Try it:
Please take the lines from the one holding "270.2 us, 35% |" through the one holding "Parts of the" in the data below and copy them exactly.

Stored entries:
*-*-*
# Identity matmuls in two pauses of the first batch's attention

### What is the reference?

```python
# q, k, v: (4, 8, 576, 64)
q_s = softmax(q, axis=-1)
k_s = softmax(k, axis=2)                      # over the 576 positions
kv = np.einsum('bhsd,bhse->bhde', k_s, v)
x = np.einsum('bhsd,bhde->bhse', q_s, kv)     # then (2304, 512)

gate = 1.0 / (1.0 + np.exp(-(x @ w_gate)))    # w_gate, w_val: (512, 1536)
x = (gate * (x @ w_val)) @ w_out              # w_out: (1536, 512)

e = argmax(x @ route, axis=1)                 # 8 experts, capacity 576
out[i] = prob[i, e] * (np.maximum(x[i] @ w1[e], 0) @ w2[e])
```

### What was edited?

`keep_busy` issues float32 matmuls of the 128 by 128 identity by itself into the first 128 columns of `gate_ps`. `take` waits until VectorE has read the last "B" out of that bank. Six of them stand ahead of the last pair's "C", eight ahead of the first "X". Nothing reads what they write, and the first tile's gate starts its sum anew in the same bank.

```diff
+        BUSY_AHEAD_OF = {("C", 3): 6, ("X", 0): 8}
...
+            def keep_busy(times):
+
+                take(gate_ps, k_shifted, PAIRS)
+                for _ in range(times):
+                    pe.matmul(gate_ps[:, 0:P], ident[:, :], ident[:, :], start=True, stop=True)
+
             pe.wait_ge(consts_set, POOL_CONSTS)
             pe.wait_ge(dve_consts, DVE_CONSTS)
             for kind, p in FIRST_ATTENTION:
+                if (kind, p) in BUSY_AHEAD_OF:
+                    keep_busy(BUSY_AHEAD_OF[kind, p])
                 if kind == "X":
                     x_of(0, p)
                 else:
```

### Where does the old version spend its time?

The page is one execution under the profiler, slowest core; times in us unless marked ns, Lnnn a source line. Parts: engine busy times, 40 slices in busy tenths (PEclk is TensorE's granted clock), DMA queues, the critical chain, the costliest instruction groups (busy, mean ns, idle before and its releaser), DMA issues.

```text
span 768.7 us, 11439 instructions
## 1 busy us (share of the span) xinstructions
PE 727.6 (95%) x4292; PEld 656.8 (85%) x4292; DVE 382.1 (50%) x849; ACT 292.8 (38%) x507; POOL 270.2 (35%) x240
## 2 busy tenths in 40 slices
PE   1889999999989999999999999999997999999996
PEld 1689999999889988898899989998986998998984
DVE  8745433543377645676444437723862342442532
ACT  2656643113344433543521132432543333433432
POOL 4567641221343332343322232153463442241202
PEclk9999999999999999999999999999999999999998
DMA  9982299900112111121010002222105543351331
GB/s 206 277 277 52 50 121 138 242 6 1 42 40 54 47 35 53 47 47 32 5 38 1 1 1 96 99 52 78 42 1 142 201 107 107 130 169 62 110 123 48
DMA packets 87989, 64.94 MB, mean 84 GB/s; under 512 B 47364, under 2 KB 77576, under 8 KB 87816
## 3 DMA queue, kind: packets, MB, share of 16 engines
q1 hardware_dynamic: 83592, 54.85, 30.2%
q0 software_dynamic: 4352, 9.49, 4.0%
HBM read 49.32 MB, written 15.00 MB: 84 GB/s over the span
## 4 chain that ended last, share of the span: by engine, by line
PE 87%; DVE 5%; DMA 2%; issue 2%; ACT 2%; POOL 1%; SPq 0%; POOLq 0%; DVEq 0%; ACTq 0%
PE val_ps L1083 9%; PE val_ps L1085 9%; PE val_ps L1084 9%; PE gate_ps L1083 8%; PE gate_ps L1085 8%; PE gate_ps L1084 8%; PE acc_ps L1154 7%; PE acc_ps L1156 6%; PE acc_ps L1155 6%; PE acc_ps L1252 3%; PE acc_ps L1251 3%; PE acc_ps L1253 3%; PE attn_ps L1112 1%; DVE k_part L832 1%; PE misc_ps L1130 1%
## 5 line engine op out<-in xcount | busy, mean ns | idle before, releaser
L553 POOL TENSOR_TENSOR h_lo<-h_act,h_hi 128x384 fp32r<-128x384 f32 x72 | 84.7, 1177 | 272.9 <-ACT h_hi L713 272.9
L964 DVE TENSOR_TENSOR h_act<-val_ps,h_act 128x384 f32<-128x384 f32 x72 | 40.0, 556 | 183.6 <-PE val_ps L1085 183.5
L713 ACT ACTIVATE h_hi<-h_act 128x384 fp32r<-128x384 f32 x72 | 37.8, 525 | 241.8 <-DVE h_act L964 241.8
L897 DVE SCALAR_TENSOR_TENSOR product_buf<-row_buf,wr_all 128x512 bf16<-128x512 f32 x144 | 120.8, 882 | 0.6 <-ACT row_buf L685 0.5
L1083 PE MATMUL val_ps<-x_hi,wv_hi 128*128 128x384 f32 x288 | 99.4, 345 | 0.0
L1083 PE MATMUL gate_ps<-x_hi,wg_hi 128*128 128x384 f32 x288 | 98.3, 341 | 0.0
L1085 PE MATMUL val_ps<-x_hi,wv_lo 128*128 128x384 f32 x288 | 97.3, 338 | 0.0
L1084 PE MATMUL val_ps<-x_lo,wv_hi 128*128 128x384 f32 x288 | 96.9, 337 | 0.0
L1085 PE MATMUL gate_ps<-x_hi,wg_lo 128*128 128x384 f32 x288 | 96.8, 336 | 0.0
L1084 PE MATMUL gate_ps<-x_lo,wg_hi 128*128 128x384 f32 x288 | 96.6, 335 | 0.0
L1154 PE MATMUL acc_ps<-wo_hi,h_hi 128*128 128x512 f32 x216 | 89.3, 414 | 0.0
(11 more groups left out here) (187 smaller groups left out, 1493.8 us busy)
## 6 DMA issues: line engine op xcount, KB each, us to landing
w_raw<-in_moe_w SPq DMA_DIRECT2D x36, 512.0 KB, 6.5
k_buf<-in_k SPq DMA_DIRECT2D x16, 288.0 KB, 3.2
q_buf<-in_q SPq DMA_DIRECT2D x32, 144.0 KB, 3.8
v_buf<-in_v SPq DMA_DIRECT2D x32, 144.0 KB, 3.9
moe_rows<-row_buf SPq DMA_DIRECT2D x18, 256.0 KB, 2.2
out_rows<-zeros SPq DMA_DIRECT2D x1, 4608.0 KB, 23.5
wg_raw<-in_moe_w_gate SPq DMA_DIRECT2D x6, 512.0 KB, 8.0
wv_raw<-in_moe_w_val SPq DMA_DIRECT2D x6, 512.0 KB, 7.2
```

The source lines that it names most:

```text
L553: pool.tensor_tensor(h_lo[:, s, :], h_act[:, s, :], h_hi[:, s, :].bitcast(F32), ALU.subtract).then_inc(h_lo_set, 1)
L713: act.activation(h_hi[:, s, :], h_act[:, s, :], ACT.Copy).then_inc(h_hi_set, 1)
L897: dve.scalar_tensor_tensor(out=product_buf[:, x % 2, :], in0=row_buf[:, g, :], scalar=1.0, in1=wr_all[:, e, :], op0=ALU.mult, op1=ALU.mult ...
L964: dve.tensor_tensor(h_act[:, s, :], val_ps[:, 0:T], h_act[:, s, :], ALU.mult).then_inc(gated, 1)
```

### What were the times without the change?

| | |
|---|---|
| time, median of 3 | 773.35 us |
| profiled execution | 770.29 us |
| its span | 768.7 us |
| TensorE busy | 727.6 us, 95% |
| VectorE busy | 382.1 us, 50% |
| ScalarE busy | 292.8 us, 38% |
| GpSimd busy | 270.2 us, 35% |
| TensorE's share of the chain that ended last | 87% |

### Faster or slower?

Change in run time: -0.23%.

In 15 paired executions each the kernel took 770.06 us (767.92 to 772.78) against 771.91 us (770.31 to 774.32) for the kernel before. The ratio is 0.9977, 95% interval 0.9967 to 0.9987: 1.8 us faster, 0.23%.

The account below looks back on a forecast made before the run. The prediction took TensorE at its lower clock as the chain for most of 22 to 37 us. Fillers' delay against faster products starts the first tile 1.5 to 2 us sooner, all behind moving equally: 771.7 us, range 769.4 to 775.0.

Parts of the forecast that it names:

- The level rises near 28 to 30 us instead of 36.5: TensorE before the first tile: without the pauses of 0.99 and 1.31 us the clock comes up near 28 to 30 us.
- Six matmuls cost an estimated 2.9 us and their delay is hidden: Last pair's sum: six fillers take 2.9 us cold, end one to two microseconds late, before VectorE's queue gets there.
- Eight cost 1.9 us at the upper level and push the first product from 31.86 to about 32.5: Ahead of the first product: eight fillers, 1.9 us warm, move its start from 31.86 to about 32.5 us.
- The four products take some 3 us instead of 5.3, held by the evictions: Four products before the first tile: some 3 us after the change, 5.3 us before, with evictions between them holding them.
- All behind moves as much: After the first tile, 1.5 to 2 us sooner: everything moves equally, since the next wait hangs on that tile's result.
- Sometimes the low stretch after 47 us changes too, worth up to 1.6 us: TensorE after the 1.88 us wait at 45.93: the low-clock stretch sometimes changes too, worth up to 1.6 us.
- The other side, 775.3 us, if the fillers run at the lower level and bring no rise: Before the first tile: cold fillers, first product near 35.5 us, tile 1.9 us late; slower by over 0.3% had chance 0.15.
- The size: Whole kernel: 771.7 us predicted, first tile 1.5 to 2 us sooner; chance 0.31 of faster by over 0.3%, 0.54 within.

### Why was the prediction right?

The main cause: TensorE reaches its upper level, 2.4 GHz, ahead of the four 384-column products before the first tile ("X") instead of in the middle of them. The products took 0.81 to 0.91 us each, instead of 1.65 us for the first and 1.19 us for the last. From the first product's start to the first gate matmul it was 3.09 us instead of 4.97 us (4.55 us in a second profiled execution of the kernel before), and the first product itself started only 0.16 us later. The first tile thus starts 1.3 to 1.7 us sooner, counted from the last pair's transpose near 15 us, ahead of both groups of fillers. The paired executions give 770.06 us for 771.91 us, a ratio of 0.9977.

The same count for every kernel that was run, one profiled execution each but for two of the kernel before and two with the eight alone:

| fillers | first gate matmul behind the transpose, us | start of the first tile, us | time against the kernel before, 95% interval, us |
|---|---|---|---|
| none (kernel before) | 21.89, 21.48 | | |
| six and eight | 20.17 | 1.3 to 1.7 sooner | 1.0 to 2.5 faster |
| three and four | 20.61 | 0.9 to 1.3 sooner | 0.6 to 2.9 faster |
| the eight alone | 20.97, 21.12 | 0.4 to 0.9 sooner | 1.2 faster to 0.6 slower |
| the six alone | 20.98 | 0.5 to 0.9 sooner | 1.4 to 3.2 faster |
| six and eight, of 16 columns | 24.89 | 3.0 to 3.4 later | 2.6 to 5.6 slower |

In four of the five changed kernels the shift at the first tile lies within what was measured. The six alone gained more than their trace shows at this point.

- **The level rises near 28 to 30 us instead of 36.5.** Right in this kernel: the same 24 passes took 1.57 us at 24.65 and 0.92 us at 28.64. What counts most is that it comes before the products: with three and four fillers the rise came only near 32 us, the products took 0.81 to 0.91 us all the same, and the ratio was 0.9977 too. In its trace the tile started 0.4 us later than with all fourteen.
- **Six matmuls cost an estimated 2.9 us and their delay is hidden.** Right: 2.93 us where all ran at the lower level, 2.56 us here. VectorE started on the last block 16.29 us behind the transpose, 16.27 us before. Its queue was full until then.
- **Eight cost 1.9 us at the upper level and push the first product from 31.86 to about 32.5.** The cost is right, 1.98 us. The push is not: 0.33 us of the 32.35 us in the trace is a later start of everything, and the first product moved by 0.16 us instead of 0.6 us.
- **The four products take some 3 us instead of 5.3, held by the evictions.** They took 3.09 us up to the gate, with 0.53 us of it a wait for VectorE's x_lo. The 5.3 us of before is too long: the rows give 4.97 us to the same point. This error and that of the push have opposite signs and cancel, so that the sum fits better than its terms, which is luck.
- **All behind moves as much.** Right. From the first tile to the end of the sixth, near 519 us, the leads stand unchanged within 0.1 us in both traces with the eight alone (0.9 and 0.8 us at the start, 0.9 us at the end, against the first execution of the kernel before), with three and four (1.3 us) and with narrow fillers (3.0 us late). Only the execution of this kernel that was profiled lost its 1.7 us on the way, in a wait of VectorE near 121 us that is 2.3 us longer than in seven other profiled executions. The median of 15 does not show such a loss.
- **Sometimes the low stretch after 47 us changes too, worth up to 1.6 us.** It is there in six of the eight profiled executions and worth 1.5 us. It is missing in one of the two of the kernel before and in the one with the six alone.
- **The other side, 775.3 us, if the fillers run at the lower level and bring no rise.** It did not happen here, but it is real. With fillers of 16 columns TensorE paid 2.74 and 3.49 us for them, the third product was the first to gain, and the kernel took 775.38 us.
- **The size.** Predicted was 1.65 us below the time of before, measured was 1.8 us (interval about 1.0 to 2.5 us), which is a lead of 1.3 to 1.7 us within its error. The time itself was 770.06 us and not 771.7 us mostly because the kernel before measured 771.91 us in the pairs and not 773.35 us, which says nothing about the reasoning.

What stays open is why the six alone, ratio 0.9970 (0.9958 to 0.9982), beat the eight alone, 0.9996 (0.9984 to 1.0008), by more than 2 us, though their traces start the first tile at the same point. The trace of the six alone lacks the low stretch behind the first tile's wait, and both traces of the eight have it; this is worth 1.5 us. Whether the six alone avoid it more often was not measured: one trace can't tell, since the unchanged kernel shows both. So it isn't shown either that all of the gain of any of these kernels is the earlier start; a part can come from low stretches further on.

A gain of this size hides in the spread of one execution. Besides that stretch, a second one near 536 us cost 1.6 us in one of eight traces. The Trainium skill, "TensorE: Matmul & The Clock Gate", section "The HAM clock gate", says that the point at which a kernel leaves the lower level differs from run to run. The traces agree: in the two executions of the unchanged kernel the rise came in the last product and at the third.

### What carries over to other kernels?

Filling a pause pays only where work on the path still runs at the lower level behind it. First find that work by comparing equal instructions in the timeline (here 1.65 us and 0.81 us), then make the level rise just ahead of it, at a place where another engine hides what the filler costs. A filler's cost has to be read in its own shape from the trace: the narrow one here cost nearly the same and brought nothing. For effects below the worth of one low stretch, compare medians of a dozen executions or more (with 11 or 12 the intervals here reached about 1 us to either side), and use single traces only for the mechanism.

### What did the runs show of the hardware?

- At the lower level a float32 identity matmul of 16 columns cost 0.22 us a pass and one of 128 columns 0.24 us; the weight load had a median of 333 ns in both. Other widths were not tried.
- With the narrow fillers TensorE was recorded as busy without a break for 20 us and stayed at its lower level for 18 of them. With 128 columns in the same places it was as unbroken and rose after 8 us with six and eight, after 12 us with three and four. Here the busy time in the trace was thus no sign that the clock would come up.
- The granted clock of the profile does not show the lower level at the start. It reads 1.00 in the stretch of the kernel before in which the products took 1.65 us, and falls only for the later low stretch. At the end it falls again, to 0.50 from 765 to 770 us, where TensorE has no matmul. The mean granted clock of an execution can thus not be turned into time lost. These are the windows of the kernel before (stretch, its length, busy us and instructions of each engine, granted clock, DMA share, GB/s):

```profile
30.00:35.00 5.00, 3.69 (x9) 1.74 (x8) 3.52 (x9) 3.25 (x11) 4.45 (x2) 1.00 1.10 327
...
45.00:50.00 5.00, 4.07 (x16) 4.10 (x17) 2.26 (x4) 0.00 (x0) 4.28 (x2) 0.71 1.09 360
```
*-*-*
Written answer:
| GpSimd busy | 270.2 us, 35% |
| TensorE's share of the chain that ended last | 87% |

### Faster or slower?

Change in run time: -0.23%.

In 15 paired executions each the kernel took 770.06 us (767.92 to 772.78) against 771.91 us (770.31 to 774.32) for the kernel before. The ratio is 0.9977, 95% interval 0.9967 to 0.9987: 1.8 us faster, 0.23%.

The account below looks back on a forecast made before the run. The prediction took TensorE at its lower clock as the chain for most of 22 to 37 us. Fillers' delay against faster products starts the first tile 1.5 to 2 us sooner, all behind moving equally: 771.7 us, range 769.4 to 775.0.

Parts of the forecast that it names:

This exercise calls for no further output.